I’m going to be honest, I ghost when I feel an energy shift from anyone. I don’t give explanations. I leave and never return never to be seen or heard from again.
I never felt guilty about it because I always say it’s for my peace.
But it’s like I kept attracting the same situation over and over again. Same Spirit different vessel. 😩🥺
As soon as I moved I met someone with the same energy. Again I cut it off but this time I actually said something.
It was like a breakup. Although it was a “friendship”
I said I don’t think we should see each other anymore because I don’t think we click and I appreciated the times spent although it was only a handful of times.
And then blocked.
But she’s did show me nice places to go and I learned about myself and about my parenting because she is also a mom.
I feel li got what I needed with such a short interaction.
But I feel the energy drain.
I haven been sleeping because I feel her pull.
I thought it would stop because for the first time ever I got the courage and strength to actually say goodbye.
But idk what it is with me that whenever this happens.
Their energy lingers. Like an obsession. I feel their thoughts. I feel their wonder of what I am doing where I am going.
It feels like stalker energy.
And what’s worse is that even my children feel it.
It’s like a psychic attack and because my children are an extension of my energy it’s like she tries to get at them since it’s more difficult to get at me.

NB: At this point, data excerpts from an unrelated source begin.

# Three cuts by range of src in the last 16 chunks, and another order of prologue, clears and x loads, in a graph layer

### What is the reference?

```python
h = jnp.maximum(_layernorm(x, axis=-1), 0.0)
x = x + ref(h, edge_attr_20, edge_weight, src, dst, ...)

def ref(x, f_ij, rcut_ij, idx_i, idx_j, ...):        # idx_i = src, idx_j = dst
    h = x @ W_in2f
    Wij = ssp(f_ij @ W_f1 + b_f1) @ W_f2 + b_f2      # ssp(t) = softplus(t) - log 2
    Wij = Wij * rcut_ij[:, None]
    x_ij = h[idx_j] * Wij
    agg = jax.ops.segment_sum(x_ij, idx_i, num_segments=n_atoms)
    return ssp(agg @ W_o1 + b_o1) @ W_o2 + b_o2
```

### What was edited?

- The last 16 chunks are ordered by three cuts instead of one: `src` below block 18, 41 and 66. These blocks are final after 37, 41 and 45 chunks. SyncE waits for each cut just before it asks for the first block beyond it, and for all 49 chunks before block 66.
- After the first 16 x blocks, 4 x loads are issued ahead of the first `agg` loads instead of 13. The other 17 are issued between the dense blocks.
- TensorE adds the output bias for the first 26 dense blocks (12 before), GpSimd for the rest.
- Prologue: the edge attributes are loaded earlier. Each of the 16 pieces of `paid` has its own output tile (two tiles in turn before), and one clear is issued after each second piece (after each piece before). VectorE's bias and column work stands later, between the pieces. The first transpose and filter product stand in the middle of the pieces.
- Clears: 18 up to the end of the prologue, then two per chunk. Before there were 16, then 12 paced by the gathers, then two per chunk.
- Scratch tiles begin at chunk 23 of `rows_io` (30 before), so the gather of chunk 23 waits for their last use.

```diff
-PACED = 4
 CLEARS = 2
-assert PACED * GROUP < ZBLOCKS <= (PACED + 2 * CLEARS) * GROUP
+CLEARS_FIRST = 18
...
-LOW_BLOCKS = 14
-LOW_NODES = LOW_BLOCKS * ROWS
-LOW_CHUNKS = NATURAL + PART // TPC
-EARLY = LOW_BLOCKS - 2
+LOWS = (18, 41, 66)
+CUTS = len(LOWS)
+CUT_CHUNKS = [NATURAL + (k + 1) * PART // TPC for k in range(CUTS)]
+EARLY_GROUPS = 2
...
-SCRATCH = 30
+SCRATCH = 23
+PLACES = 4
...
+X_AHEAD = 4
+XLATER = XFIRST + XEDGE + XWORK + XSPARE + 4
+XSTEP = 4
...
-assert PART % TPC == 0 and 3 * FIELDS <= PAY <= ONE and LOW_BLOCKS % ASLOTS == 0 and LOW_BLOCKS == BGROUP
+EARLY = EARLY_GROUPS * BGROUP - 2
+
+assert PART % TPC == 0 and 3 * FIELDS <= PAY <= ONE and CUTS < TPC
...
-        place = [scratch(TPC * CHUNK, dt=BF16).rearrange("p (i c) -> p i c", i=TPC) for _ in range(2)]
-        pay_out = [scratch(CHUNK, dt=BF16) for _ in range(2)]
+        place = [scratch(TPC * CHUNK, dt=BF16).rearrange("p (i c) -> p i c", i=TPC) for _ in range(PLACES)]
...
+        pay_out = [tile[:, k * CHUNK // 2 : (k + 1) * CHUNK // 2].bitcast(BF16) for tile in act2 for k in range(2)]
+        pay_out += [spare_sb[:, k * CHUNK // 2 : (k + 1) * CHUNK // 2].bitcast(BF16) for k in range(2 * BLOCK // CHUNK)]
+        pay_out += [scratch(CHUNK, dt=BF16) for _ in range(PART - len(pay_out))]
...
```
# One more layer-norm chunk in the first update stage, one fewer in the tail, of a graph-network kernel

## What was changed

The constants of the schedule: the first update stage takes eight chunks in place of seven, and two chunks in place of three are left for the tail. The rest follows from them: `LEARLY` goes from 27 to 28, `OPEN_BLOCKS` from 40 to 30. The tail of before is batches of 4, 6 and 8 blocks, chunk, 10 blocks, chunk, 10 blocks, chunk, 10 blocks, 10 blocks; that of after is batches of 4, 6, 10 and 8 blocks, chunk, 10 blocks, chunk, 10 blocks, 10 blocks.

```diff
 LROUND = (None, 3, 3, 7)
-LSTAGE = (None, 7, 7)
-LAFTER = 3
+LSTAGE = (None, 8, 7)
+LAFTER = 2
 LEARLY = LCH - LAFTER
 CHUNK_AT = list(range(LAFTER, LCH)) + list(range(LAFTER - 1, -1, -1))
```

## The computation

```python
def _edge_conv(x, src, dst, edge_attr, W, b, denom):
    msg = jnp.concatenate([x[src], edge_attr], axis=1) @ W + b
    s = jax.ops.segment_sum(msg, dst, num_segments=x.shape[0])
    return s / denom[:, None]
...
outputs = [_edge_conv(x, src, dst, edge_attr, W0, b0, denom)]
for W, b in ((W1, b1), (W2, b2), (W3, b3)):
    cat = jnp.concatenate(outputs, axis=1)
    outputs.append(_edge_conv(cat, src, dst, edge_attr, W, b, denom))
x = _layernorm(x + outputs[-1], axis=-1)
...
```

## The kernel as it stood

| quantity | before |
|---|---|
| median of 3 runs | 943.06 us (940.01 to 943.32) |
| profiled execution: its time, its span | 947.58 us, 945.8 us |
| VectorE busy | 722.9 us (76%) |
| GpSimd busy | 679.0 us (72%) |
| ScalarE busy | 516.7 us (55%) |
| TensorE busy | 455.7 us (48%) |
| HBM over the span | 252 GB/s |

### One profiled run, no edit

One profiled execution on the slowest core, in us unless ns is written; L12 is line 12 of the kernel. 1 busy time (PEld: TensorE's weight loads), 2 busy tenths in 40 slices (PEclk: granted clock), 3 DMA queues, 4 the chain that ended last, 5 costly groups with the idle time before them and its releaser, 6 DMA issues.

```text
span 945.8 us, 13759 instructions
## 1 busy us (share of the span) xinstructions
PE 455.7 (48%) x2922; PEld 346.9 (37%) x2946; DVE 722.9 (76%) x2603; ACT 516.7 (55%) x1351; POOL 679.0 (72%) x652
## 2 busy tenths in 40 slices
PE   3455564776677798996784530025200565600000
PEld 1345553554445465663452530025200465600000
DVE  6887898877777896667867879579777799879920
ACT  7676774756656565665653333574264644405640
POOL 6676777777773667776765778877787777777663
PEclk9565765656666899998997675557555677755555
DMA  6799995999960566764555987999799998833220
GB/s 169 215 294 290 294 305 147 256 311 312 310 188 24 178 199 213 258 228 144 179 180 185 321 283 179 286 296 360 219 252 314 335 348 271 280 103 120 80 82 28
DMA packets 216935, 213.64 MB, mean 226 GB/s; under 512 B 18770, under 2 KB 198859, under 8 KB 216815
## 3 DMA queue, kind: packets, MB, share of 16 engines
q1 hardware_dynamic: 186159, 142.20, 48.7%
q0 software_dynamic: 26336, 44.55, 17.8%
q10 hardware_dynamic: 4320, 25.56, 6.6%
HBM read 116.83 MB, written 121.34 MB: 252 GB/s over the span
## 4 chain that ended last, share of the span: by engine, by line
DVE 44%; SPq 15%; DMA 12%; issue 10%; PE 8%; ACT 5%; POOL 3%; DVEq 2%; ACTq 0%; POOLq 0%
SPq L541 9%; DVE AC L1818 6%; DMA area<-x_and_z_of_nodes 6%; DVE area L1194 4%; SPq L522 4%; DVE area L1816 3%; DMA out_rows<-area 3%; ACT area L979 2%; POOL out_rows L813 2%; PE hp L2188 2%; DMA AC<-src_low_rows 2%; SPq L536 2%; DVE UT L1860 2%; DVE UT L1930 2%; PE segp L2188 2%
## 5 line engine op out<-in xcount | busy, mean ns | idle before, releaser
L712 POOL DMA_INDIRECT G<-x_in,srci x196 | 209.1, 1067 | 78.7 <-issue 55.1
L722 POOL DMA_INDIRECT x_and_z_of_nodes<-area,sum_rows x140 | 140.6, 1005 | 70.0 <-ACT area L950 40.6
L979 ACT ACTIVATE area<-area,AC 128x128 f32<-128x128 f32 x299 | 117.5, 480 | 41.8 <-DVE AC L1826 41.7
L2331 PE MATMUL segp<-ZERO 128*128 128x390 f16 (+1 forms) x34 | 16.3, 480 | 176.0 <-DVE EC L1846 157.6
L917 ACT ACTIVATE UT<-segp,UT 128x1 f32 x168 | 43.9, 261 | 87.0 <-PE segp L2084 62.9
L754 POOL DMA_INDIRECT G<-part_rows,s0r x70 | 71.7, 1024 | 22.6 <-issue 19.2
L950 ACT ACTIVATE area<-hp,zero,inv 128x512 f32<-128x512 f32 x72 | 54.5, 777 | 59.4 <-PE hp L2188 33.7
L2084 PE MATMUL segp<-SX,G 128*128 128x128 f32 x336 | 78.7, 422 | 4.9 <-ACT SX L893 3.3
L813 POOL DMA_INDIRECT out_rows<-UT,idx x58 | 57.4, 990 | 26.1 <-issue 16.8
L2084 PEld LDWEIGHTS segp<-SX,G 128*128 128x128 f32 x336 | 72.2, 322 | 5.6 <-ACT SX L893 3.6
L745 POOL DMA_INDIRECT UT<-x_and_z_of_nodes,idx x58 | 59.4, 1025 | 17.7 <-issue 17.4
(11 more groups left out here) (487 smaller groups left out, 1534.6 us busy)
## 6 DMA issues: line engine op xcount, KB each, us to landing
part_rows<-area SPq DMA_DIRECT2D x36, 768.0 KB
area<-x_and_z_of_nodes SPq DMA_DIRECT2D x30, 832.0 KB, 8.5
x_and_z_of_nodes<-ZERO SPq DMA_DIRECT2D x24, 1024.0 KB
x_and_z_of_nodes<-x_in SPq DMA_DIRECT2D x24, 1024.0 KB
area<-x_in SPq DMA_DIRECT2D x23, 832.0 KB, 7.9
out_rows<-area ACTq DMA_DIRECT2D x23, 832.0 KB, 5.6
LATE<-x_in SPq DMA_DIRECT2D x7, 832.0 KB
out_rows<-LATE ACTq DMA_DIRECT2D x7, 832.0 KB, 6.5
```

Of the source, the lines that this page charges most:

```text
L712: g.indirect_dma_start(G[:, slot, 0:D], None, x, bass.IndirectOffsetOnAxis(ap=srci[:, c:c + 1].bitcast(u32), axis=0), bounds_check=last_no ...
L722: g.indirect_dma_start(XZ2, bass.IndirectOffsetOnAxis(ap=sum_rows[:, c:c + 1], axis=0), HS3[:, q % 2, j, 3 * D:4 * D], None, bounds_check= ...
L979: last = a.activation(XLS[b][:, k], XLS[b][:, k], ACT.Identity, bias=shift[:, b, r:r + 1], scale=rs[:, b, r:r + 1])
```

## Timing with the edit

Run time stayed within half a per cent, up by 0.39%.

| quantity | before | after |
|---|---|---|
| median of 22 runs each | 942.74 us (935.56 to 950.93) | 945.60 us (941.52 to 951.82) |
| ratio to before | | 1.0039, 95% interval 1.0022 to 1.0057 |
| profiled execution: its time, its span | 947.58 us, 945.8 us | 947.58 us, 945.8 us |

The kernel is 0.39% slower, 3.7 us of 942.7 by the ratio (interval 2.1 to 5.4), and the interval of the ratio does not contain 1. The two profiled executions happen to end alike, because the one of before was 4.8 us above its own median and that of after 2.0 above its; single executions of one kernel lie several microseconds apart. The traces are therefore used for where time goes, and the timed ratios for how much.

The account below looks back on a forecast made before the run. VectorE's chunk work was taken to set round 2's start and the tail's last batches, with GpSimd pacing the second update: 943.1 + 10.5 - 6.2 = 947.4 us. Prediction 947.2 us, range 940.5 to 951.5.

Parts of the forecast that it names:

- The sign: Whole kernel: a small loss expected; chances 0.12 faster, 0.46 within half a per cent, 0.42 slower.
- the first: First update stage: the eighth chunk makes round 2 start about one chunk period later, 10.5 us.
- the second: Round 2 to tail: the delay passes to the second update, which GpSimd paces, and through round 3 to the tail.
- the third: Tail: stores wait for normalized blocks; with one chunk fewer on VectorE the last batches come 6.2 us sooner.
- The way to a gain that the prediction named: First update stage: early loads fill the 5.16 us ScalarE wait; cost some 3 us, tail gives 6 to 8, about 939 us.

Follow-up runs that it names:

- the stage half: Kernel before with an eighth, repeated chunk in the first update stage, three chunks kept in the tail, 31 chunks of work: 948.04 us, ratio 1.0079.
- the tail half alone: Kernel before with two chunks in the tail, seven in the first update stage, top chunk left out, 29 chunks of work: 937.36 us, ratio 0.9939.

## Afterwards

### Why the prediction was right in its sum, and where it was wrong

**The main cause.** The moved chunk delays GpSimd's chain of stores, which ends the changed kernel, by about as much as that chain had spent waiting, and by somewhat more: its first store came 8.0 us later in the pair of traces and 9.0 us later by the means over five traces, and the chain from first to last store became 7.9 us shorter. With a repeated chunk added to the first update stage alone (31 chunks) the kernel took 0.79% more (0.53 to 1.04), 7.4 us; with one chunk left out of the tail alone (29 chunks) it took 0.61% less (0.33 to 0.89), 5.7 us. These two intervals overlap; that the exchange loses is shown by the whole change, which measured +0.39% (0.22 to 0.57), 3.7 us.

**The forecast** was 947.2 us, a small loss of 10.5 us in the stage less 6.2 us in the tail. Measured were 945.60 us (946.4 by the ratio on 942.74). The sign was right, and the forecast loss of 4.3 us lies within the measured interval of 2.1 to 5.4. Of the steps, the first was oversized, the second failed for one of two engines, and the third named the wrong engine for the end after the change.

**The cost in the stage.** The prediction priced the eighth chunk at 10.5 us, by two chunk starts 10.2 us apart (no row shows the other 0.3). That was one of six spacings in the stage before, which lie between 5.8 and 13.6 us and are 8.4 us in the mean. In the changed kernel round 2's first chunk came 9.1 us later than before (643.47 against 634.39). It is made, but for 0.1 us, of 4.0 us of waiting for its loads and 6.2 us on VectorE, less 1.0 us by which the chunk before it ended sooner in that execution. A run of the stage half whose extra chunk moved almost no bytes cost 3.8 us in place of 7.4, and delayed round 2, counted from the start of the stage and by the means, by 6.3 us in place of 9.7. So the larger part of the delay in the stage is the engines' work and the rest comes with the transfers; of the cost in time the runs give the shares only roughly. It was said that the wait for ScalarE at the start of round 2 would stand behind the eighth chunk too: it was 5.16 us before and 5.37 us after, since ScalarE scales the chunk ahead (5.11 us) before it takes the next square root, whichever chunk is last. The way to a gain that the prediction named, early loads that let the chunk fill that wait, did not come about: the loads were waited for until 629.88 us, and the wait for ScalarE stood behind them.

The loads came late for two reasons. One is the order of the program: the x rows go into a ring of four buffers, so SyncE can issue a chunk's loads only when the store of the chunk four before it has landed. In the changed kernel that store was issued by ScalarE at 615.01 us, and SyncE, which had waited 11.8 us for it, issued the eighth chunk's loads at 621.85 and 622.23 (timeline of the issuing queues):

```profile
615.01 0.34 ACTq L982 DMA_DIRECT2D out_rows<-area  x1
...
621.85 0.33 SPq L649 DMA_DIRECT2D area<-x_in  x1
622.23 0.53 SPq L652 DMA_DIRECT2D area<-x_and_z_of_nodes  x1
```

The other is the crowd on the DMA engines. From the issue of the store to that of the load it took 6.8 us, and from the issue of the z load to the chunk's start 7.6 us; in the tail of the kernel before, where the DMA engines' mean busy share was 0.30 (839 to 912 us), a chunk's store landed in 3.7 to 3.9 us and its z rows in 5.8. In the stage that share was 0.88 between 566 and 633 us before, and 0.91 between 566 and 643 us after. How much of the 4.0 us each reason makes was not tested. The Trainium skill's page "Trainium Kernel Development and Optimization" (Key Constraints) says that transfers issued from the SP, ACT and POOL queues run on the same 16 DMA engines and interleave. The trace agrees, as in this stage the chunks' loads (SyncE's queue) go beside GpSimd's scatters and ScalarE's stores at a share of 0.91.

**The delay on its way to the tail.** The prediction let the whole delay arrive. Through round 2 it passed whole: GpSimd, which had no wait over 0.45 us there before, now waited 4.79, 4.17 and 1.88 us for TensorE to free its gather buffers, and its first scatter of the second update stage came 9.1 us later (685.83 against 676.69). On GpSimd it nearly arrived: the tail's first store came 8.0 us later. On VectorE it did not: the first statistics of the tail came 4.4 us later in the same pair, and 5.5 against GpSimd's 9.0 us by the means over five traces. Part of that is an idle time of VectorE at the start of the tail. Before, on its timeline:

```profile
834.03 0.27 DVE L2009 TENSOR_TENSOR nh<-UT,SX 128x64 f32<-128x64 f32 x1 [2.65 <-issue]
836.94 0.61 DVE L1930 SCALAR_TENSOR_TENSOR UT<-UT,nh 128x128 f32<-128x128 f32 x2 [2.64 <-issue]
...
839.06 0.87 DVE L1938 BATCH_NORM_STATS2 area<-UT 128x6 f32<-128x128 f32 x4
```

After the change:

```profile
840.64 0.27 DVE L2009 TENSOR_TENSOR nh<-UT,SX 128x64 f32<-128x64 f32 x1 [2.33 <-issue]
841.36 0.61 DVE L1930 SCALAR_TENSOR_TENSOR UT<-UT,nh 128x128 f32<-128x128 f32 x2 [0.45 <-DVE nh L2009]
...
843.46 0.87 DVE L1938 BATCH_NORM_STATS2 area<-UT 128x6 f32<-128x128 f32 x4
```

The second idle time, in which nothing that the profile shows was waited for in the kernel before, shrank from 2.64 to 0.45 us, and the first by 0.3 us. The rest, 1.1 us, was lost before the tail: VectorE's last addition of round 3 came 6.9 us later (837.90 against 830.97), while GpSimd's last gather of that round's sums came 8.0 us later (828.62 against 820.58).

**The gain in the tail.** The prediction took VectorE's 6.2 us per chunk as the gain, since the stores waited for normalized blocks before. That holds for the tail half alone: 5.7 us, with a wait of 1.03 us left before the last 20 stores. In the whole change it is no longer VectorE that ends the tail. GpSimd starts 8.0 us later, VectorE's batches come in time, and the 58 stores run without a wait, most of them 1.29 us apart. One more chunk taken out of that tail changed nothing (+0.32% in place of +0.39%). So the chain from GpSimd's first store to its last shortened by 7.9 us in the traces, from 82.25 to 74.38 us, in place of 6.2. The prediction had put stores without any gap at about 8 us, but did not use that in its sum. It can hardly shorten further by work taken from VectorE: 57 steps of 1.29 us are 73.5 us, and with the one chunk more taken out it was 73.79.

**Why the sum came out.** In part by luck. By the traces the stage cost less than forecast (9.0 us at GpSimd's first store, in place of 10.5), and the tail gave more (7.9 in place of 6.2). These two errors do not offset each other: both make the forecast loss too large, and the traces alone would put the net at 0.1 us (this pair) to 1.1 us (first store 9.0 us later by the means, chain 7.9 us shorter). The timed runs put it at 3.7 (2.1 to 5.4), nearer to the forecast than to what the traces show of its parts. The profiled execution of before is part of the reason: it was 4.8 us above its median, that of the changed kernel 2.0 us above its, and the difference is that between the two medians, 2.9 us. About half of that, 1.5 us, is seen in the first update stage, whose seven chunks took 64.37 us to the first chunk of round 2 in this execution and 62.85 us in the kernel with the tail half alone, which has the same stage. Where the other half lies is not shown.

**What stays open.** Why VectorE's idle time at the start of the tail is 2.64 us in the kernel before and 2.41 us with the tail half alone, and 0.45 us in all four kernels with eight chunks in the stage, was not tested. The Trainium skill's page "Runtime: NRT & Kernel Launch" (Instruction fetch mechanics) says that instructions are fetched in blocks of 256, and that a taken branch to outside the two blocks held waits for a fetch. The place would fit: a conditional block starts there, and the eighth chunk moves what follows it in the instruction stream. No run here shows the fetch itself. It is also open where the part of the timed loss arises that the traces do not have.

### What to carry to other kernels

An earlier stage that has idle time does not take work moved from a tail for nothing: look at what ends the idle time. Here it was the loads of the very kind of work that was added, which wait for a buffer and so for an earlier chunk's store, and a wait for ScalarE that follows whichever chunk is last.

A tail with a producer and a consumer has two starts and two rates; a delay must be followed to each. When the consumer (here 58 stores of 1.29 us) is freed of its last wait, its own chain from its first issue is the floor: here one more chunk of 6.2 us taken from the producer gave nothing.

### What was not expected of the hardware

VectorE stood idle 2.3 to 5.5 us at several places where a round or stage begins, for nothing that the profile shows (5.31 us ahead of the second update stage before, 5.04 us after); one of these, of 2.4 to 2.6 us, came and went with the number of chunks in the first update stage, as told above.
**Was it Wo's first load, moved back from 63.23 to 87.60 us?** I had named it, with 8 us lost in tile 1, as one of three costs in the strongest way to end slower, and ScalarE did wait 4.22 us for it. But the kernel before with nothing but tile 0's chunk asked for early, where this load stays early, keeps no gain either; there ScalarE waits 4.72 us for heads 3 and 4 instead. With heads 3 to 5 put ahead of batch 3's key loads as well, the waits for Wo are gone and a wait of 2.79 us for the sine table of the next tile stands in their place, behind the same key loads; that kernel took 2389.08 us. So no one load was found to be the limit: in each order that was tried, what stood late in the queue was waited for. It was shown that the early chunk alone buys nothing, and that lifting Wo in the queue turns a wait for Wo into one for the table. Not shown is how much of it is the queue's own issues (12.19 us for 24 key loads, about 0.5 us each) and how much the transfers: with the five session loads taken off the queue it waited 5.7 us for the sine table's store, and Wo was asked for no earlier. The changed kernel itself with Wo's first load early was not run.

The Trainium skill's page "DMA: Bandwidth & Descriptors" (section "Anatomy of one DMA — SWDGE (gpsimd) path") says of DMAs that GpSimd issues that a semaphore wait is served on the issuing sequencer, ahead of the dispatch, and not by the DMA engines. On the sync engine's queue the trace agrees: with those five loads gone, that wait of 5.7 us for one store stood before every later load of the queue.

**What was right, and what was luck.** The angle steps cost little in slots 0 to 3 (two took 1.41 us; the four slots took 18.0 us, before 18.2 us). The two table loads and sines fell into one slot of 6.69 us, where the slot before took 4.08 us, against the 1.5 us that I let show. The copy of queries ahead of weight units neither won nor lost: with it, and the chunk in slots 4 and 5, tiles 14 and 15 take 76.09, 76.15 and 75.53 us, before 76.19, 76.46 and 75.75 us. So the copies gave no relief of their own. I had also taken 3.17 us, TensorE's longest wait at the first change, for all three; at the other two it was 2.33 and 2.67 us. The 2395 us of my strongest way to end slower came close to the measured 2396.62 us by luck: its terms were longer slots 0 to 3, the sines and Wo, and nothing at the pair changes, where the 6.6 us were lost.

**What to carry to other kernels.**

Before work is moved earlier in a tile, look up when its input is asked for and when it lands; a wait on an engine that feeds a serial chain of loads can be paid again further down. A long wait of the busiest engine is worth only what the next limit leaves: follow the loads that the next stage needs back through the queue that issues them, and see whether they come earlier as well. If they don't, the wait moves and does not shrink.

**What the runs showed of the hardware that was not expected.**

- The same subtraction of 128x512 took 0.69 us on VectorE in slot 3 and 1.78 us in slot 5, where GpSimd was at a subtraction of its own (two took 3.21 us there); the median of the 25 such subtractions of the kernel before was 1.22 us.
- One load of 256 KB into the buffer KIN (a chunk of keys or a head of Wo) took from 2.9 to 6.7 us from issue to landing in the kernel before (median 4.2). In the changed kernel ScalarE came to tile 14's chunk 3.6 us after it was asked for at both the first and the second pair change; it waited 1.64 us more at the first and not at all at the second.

And it enrages me when anyone messes with my children that I feel the darker side of me want to come out.
I’ve done cleanses and baths and prayers but it’s like
The challenge makes em come in even stronger.
And it’s really draining trying to elevate but also being pulled down at the same time.
Has anyone ever experienced this?
What have you done?
I’m not confrontational
I’m not a fighter
It’s just not in me.
As much as sometimes I want to give people a taste of their own medicine sometimes.
I literally cannot like I just can’t. The God in me won’t. Because I see the God in them even if they don’t.